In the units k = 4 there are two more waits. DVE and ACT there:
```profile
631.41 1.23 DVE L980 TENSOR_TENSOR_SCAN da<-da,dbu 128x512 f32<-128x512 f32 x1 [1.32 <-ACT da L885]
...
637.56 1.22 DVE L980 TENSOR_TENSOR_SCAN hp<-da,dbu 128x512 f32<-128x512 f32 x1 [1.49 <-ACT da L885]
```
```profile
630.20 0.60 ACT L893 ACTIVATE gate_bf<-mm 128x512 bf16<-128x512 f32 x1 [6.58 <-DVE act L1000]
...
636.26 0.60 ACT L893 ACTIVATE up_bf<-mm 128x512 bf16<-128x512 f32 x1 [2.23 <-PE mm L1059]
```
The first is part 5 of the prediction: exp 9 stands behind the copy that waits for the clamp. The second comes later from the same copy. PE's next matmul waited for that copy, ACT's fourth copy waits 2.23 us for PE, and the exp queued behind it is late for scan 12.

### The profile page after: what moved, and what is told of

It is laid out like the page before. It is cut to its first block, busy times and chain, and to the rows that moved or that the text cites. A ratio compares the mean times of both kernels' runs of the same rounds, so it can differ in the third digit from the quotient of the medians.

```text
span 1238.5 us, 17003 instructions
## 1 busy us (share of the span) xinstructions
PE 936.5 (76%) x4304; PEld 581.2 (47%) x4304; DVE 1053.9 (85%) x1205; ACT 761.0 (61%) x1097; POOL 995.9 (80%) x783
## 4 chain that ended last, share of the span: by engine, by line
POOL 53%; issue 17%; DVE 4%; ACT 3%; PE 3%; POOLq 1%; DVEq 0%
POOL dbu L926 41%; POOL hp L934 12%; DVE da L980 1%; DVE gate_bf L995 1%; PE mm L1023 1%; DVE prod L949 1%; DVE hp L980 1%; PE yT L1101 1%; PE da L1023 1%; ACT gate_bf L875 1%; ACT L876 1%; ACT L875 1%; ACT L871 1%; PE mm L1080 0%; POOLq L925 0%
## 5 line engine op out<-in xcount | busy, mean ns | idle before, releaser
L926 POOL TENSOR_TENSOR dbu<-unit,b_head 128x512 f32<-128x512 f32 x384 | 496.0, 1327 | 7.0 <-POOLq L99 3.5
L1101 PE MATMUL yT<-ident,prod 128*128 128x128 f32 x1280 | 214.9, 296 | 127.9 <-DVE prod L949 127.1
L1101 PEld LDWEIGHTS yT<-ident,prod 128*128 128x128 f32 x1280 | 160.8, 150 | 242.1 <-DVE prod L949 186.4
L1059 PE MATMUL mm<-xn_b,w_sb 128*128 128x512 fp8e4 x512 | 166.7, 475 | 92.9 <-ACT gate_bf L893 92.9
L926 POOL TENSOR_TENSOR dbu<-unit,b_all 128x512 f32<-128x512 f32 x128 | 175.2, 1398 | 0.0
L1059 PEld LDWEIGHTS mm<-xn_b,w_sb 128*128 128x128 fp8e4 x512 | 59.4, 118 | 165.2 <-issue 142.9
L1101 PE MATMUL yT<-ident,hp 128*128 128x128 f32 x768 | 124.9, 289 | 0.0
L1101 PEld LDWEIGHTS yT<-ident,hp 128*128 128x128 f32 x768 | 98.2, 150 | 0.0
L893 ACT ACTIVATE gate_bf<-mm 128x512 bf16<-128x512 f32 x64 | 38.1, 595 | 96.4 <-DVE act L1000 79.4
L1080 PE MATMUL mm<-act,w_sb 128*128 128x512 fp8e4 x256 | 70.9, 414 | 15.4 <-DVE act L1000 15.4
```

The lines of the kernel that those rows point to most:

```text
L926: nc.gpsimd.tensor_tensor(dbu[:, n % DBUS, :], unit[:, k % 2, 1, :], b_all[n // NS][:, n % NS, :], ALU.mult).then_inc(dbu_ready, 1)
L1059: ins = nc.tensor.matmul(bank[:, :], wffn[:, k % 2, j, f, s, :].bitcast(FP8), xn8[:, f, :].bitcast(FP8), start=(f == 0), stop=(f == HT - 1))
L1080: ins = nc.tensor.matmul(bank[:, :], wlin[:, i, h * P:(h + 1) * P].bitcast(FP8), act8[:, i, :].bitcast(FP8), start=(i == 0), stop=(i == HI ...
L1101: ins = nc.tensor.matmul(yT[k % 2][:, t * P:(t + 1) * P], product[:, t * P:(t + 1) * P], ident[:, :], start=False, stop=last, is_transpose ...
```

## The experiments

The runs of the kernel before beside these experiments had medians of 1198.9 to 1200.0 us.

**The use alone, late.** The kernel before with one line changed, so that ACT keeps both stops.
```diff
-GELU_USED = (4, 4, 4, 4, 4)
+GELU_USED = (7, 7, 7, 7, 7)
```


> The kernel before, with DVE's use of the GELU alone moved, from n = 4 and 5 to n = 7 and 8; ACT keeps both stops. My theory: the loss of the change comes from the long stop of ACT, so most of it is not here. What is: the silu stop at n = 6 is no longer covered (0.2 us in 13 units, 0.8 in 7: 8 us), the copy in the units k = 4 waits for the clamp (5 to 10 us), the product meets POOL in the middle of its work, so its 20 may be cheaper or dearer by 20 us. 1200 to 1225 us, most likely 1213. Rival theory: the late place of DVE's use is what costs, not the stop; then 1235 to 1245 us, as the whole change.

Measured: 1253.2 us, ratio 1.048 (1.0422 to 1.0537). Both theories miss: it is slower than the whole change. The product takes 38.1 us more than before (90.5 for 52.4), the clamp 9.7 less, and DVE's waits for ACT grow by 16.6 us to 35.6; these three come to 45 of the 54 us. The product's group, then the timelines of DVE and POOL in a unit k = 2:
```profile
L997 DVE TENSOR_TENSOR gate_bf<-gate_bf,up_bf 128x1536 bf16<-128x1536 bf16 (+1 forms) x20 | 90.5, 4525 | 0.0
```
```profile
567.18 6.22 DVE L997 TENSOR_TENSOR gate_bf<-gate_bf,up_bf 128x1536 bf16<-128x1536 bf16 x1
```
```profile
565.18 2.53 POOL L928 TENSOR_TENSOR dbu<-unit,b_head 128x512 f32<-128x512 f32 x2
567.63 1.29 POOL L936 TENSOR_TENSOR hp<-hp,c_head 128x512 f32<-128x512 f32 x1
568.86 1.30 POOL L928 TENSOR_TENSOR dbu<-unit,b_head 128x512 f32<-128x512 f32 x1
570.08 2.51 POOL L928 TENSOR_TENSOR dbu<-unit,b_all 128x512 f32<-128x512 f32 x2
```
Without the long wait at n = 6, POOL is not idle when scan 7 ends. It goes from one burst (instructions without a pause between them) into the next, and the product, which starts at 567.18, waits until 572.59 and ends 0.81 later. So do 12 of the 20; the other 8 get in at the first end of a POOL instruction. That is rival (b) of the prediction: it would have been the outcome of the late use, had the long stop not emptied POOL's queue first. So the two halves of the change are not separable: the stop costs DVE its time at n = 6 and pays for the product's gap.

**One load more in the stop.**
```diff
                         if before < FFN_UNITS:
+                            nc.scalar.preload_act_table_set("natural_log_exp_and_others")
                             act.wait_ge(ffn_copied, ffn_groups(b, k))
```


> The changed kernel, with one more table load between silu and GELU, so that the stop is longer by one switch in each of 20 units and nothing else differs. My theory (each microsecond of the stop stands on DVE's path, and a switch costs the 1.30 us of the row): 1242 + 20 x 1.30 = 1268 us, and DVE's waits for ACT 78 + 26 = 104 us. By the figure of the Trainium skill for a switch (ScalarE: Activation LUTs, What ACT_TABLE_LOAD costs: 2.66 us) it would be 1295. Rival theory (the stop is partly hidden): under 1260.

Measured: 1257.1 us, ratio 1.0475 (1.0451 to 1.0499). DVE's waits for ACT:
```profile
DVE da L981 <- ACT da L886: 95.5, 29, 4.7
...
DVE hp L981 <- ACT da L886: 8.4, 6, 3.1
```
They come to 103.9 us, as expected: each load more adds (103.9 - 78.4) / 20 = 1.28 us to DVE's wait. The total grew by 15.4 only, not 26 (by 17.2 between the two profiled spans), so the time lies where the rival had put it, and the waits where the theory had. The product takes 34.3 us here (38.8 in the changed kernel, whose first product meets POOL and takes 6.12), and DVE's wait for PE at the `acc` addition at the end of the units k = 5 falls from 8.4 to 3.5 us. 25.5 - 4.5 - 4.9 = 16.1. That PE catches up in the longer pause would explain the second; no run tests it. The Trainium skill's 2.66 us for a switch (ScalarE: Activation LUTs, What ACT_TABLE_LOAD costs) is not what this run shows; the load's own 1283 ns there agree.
========================================================================
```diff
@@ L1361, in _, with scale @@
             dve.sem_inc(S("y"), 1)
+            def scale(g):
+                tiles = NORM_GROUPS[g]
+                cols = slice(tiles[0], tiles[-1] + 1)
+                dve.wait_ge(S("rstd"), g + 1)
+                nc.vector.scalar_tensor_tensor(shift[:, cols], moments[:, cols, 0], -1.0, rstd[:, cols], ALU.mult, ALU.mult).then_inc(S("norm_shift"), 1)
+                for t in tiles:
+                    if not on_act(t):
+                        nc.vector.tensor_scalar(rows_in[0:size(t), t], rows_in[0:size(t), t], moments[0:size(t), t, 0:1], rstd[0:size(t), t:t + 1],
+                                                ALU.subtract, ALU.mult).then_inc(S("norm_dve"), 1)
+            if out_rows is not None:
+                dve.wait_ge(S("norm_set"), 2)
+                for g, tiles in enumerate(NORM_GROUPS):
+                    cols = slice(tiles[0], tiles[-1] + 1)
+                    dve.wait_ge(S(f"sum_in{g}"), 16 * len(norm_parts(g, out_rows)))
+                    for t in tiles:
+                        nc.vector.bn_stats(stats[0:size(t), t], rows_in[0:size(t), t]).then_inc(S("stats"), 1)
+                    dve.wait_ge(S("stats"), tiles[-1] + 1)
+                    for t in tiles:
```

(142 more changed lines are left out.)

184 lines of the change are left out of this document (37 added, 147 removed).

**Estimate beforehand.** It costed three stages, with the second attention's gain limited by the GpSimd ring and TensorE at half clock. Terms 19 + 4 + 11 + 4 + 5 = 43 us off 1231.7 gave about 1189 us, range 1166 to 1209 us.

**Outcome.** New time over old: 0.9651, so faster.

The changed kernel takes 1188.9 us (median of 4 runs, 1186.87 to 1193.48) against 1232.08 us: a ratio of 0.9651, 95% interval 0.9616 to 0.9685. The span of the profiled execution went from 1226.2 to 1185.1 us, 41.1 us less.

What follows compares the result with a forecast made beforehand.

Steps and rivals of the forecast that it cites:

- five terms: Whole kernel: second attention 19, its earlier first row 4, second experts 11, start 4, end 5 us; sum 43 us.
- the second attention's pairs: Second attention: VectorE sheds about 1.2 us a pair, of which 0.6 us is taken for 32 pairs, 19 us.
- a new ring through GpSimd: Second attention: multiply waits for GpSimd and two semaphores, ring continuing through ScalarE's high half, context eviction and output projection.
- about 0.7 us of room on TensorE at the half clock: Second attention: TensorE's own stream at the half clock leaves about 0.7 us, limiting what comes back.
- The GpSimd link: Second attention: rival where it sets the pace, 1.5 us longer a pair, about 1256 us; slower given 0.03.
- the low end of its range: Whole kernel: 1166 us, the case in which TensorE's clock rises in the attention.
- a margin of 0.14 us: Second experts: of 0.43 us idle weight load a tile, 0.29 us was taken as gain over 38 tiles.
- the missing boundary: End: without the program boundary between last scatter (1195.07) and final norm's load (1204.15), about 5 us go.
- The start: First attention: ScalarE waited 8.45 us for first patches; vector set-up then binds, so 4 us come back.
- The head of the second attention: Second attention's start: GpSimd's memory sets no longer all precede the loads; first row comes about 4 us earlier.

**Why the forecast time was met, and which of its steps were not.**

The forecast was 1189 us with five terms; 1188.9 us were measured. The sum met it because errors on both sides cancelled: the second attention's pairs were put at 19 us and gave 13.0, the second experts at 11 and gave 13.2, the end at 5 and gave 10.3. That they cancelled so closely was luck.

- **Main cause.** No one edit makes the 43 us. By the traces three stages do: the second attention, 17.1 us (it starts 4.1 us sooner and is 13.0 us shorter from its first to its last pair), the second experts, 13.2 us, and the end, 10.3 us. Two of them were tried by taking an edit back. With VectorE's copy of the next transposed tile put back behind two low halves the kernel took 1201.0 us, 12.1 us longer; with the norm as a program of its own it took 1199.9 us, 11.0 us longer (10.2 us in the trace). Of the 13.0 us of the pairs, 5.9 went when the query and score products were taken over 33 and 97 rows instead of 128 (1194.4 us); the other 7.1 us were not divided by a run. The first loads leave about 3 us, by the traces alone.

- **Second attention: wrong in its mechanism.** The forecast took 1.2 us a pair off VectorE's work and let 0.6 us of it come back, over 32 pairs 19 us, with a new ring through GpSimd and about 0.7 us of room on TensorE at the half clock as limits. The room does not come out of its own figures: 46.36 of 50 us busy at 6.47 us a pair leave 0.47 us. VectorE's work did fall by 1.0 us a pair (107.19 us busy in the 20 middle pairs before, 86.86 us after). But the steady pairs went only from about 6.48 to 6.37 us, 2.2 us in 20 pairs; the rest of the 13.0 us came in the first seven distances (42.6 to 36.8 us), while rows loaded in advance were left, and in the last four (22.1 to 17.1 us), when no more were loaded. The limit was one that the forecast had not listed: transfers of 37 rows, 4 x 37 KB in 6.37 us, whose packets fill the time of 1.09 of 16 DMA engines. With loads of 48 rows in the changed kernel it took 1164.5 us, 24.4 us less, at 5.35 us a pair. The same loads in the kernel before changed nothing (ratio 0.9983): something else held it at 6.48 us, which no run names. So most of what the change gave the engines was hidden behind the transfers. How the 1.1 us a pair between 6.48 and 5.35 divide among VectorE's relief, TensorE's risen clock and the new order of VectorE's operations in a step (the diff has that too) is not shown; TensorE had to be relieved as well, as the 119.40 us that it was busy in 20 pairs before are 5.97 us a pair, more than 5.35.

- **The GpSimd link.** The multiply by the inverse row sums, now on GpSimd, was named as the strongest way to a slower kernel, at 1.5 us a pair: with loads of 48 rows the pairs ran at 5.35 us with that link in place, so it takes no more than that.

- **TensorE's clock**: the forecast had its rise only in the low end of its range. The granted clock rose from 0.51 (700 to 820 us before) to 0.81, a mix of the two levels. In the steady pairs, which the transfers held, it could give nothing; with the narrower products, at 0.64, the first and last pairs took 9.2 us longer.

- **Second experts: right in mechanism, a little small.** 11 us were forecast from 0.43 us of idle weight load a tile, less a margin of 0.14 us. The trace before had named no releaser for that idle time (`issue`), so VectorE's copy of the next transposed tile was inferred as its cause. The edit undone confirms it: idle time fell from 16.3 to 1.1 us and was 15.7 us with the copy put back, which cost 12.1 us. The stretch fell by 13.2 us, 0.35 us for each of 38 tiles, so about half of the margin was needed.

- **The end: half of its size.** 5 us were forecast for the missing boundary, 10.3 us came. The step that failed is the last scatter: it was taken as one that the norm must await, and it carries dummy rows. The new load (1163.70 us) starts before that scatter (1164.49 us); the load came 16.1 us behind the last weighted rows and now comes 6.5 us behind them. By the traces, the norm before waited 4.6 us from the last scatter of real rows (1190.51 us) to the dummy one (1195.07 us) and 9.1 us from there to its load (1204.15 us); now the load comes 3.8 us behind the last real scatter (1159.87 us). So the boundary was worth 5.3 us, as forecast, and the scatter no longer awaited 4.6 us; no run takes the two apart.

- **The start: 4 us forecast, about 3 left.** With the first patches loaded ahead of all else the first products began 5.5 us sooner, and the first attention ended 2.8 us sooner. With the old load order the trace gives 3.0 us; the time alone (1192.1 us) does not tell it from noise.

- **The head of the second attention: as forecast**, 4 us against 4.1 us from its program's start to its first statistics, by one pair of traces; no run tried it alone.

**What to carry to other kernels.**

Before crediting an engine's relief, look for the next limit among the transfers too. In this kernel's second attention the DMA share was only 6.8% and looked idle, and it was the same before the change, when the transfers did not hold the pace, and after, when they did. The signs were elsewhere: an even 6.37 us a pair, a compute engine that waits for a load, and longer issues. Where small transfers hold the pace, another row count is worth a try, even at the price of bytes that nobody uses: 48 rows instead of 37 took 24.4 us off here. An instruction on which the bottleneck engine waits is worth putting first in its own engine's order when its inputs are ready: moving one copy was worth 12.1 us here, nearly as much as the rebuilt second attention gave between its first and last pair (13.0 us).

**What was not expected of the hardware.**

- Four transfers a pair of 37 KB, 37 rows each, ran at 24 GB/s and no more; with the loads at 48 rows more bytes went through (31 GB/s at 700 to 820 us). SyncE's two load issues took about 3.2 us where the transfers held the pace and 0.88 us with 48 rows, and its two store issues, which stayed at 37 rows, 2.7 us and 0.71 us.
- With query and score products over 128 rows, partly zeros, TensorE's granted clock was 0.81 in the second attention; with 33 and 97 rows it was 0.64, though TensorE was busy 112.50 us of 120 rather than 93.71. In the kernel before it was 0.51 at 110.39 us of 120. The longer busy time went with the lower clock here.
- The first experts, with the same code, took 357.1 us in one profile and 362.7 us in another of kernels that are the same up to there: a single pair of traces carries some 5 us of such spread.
========================================================================
Retype, in the same exact form, the lines of the material above from the line holding "Steps and rivals" through the line holding "- The head of".

> [FINAL ANSWER]:
Steps and rivals of the forecast that it cites:

- five terms: Whole kernel: second attention 19, its earlier first row 4, second experts 11, start 4, end 5 us; sum 43 us.
- the second attention's pairs: Second attention: VectorE sheds about 1.2 us a pair, of which 0.6 us is taken for 32 pairs, 19 us.
- a new ring through GpSimd: Second attention: multiply waits for GpSimd and two semaphores, ring continuing through ScalarE's high half, context eviction and output projection.
- about 0.7 us of room on TensorE at the half clock: Second attention: TensorE's own stream at the half clock leaves about 0.7 us, limiting what comes back.
- The GpSimd link: Second attention: rival where it sets the pace, 1.5 us longer a pair, about 1256 us; slower given 0.03.
- the low end of its range: Whole kernel: 1166 us, the case in which TensorE's clock rises in the attention.
- a margin of 0.14 us: Second experts: of 0.43 us idle weight load a tile, 0.29 us was taken as gain over 38 tiles.
- the missing boundary: End: without the program boundary between last scatter (1195.07) and final norm's load (1204.15), about 5 us go.
- The start: First attention: ScalarE waited 8.45 us for first patches; vector set-up then binds, so 4 us come back.
- The head of the second attention: Second attention's start: GpSimd's memory sets no longer all precede the loads; first row comes about 4 us earlier.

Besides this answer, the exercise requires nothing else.